• **Your task**
Please copy every line from the following entries in which the word "tokens" appears.

[Dataset excerpts]
--------------------
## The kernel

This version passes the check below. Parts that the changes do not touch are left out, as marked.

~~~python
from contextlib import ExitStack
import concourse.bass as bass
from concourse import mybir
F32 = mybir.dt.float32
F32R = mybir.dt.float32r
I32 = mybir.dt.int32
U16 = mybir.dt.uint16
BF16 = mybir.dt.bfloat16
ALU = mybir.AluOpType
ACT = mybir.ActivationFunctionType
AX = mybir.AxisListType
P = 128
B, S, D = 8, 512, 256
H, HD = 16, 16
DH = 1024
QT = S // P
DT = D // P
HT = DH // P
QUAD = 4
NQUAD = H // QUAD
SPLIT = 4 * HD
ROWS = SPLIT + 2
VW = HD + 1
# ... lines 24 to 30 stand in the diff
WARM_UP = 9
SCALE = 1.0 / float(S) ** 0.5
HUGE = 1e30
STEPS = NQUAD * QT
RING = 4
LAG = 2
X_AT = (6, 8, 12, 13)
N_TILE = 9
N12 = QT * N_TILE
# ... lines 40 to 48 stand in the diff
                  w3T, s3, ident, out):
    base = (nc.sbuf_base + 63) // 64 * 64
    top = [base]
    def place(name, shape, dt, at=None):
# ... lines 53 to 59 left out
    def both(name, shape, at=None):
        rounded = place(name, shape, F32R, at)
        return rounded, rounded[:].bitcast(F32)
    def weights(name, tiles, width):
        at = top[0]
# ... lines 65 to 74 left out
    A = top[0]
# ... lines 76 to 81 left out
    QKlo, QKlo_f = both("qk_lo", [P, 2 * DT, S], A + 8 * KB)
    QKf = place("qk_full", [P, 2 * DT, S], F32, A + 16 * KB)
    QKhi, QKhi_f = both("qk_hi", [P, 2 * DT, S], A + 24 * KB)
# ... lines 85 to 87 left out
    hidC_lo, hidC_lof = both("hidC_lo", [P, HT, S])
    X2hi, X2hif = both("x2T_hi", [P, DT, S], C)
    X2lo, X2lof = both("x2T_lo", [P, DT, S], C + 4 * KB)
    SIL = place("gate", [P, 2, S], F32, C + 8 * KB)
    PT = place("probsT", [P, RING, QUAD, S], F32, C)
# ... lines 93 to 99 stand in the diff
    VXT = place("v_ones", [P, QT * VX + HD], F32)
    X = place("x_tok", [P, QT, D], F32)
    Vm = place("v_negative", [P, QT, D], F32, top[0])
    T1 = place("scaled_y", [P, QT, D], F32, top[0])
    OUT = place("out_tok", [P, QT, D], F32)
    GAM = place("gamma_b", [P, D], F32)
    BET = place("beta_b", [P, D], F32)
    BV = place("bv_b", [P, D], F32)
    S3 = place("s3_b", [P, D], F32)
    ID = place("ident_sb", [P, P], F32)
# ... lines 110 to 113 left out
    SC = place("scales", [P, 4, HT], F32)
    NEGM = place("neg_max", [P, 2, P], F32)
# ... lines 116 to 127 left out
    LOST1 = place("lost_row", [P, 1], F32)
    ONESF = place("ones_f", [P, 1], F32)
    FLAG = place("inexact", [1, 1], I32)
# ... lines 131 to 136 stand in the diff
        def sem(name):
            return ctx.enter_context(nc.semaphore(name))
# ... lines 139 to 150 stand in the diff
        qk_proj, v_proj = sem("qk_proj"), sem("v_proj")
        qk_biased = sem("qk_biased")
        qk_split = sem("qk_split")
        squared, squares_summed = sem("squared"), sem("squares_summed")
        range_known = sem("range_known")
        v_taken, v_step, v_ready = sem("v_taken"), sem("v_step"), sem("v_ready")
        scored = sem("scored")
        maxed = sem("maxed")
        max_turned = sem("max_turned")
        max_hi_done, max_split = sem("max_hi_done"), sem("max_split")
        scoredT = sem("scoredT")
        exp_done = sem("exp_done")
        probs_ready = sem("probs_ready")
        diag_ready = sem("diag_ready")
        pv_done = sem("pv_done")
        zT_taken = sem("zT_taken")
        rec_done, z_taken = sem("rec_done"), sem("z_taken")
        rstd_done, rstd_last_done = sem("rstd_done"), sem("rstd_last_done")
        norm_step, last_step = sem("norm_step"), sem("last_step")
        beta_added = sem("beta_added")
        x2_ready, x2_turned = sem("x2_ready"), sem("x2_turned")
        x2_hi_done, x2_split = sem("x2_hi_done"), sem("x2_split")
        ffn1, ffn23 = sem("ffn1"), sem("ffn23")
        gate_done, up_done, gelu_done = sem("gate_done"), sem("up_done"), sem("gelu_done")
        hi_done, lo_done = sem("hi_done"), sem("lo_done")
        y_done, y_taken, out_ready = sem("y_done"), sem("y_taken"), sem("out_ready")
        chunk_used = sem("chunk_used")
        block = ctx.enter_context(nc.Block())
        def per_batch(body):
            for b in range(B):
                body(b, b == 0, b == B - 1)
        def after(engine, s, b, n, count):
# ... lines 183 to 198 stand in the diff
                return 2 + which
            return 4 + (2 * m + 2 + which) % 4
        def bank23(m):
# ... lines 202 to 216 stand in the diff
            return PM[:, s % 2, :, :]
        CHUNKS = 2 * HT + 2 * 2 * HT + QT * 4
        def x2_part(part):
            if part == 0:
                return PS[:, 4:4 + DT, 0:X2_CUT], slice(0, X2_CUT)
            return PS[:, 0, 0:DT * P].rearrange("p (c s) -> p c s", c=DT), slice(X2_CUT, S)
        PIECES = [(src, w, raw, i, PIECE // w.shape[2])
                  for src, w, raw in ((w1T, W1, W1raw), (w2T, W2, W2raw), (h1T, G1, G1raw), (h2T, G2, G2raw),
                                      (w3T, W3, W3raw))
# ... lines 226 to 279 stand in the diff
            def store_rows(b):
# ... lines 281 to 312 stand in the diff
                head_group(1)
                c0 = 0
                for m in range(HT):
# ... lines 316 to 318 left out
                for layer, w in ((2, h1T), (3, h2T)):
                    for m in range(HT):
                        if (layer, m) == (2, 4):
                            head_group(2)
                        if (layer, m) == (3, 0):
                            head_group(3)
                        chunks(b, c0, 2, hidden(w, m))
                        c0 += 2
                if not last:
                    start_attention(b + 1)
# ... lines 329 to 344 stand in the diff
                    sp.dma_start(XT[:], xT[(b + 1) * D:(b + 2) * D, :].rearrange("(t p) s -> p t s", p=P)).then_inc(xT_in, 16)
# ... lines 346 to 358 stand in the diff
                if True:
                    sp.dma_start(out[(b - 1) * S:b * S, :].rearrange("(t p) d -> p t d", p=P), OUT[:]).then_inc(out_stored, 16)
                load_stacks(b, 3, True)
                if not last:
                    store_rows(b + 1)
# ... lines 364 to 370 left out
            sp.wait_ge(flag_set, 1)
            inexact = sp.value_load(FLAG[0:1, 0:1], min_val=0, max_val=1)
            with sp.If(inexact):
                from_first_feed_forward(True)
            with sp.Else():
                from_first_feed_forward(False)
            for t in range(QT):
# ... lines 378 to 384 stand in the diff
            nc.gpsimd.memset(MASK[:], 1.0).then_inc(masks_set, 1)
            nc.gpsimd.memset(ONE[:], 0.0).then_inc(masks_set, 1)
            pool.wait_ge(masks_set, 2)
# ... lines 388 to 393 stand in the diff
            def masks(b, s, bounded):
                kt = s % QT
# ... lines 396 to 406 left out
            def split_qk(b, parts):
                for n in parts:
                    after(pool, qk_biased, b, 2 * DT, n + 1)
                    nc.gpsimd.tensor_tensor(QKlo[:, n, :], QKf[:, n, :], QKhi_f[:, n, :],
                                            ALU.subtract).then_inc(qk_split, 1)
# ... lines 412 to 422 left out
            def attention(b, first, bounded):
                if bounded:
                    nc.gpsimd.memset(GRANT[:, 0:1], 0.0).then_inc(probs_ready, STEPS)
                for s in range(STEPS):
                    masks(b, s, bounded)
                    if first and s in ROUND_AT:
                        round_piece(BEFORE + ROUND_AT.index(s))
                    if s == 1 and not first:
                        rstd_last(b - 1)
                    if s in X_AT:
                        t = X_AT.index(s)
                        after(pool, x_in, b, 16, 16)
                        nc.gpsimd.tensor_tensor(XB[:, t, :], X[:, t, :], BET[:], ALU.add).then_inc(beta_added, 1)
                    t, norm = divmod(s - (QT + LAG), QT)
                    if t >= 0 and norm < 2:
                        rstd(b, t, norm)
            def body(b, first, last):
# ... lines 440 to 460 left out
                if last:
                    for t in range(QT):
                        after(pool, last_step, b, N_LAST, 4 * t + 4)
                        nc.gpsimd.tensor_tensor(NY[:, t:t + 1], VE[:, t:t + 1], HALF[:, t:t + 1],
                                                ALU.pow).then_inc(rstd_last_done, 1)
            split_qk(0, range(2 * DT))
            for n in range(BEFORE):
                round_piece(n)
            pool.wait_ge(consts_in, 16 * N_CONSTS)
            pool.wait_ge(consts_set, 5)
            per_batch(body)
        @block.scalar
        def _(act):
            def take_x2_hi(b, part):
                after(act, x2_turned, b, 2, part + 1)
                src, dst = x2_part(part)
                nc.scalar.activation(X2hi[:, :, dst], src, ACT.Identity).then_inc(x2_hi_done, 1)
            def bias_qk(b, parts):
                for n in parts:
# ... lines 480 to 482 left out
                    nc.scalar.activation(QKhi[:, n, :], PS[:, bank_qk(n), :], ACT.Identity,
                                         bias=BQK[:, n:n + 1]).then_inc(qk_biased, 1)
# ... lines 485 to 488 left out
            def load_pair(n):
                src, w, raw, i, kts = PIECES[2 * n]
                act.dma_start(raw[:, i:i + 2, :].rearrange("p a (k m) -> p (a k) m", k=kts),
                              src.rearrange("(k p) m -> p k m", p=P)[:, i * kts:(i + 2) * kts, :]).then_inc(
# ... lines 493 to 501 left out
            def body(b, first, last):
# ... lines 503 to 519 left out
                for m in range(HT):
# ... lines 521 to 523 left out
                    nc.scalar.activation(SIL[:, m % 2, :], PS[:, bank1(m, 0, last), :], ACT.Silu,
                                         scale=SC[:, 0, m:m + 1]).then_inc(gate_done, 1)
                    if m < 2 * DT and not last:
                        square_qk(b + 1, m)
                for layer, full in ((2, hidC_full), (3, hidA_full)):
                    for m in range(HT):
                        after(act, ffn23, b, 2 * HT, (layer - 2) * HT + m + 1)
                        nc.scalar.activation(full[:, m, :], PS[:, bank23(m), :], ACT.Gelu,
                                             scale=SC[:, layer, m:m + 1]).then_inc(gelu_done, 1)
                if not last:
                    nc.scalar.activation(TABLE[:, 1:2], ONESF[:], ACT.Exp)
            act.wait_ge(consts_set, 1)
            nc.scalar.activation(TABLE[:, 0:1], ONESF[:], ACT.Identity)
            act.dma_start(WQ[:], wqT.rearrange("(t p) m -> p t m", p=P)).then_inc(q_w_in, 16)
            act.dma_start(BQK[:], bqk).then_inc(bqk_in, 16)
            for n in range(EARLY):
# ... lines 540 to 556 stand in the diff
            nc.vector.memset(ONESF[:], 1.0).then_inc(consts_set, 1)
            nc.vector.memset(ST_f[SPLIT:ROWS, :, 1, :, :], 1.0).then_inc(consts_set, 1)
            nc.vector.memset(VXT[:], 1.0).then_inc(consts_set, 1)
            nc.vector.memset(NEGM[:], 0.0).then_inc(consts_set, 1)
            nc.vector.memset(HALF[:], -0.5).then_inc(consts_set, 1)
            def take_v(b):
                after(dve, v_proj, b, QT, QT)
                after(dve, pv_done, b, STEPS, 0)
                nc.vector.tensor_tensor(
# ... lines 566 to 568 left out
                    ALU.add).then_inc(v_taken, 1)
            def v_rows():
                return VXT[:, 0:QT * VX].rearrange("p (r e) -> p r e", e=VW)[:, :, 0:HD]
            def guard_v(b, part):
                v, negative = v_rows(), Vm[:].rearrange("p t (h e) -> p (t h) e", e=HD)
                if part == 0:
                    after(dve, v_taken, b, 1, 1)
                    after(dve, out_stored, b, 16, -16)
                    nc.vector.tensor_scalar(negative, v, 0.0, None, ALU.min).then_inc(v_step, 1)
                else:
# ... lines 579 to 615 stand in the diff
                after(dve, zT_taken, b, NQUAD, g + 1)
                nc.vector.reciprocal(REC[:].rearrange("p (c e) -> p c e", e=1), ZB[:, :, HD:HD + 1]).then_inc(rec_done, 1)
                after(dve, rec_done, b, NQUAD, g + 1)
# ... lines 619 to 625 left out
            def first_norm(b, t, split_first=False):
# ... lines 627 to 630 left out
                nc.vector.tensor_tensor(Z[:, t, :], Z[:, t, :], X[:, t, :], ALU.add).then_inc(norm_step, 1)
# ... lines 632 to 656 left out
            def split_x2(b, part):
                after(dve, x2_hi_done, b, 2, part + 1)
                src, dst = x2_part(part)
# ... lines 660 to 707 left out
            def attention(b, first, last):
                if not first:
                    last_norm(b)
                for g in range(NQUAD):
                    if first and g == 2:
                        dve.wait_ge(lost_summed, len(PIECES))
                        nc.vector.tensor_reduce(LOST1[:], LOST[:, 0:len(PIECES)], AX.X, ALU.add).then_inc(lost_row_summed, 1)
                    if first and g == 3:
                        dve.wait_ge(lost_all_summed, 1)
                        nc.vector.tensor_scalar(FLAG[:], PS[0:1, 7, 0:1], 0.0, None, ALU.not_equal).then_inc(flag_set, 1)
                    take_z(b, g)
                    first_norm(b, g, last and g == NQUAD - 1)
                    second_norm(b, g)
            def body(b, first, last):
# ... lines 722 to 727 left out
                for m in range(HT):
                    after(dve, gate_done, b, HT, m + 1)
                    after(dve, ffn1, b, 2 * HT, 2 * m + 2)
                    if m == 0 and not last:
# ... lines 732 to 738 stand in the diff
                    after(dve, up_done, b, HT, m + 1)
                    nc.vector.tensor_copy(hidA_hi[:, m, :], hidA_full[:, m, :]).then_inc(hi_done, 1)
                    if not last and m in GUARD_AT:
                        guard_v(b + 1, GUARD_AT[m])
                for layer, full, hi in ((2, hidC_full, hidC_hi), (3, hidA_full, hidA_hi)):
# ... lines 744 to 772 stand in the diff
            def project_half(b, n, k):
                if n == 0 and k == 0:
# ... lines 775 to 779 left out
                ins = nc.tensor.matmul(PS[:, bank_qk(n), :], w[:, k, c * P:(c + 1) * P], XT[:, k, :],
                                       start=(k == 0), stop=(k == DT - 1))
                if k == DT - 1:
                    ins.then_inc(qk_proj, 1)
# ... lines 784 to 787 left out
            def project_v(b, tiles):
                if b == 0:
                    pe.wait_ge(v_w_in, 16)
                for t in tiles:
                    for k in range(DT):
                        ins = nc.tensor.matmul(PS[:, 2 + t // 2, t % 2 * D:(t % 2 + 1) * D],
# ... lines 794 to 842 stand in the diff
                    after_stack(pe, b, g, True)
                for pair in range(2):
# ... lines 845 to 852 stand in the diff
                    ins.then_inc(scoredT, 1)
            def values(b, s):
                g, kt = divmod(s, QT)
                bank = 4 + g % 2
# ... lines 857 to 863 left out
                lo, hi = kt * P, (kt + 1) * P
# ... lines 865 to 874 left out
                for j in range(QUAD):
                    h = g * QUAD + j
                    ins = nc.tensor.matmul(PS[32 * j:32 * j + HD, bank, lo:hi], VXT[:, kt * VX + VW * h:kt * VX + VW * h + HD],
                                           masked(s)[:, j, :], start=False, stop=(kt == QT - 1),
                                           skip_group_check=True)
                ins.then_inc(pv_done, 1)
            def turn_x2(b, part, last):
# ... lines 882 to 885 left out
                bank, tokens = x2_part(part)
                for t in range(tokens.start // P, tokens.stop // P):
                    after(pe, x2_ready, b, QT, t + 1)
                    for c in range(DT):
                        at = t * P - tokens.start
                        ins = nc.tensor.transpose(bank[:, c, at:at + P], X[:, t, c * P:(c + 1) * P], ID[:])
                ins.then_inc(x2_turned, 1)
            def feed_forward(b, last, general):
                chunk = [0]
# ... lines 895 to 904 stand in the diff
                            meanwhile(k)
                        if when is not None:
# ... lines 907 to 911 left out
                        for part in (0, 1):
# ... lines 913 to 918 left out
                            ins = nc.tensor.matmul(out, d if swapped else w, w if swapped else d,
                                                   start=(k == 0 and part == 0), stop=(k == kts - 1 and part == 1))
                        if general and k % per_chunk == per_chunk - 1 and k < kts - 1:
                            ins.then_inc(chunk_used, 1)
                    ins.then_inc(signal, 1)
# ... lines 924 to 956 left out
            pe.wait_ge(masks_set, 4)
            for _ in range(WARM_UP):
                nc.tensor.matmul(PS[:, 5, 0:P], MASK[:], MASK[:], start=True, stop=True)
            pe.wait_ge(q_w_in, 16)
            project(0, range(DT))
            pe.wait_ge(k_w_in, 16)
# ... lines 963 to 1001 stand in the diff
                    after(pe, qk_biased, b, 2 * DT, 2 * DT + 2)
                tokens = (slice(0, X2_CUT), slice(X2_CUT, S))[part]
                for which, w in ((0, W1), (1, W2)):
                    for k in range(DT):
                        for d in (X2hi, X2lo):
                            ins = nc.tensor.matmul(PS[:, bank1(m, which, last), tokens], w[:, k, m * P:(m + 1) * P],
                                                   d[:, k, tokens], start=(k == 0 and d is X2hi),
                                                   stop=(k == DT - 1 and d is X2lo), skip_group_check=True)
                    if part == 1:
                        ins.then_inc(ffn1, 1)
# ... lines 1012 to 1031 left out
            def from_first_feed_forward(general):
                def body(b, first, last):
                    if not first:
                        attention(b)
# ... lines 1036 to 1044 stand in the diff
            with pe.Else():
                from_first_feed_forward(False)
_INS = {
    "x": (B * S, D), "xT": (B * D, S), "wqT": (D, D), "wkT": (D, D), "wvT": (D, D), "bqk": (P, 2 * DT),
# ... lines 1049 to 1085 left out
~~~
--------------------
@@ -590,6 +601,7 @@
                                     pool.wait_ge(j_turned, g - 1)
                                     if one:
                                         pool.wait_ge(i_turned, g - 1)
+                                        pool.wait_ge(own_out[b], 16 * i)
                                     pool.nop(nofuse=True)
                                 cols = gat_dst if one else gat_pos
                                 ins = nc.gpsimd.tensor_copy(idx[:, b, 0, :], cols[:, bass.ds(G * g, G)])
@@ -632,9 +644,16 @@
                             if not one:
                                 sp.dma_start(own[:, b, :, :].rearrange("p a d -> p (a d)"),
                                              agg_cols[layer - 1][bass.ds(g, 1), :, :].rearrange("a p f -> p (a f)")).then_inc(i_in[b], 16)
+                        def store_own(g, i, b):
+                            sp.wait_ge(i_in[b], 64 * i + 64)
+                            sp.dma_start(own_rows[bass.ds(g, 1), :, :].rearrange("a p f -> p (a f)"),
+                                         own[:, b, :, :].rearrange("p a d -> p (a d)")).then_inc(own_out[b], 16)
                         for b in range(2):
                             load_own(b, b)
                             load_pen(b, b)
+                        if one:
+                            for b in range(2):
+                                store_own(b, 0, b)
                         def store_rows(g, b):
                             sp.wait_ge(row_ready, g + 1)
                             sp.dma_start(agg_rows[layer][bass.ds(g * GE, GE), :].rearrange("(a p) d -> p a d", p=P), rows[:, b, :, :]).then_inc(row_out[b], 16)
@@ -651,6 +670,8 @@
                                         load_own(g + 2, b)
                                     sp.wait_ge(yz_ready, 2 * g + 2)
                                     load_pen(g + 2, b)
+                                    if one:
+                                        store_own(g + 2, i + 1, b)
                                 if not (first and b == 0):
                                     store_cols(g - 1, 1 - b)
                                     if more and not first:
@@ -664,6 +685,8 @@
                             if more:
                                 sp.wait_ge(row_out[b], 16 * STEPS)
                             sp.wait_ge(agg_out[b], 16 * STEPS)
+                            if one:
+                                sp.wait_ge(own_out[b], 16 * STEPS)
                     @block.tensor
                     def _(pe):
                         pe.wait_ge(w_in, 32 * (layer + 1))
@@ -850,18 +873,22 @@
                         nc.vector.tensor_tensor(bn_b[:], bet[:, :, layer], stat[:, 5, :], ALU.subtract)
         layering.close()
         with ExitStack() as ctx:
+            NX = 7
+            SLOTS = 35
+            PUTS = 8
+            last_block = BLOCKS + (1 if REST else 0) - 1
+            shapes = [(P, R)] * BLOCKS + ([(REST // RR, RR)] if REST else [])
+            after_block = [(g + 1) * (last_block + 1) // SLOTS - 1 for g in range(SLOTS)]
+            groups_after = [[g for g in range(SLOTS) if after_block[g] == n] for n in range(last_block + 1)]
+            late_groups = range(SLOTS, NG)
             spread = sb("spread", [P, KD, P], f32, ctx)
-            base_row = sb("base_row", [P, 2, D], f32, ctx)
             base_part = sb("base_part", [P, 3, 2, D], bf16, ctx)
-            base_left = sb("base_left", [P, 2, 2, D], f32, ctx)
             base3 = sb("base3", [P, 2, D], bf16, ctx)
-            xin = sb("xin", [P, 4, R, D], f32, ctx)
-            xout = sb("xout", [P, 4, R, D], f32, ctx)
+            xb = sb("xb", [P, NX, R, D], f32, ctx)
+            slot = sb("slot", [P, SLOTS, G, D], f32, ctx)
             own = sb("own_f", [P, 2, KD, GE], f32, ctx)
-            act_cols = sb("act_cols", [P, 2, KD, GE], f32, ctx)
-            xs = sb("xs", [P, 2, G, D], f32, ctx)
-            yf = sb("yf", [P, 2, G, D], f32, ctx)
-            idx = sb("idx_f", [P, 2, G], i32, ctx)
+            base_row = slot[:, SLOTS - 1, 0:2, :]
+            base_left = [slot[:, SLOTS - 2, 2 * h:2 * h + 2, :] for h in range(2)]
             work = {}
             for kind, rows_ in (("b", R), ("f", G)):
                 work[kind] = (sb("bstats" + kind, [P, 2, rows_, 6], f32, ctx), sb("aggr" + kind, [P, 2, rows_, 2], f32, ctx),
--------------------
• **Output of the exercise**
                bank, tokens = x2_part(part)
                for t in range(tokens.start // P, tokens.stop // P):
                        at = t * P - tokens.start
                tokens = (slice(0, X2_CUT), slice(X2_CUT, S))[part]
                            ins = nc.tensor.matmul(PS[:, bank1(m, which, last), tokens], w[:, k, m * P:(m + 1) * P],
                                                   d[:, k, tokens], start=(k == 0 and d is X2hi),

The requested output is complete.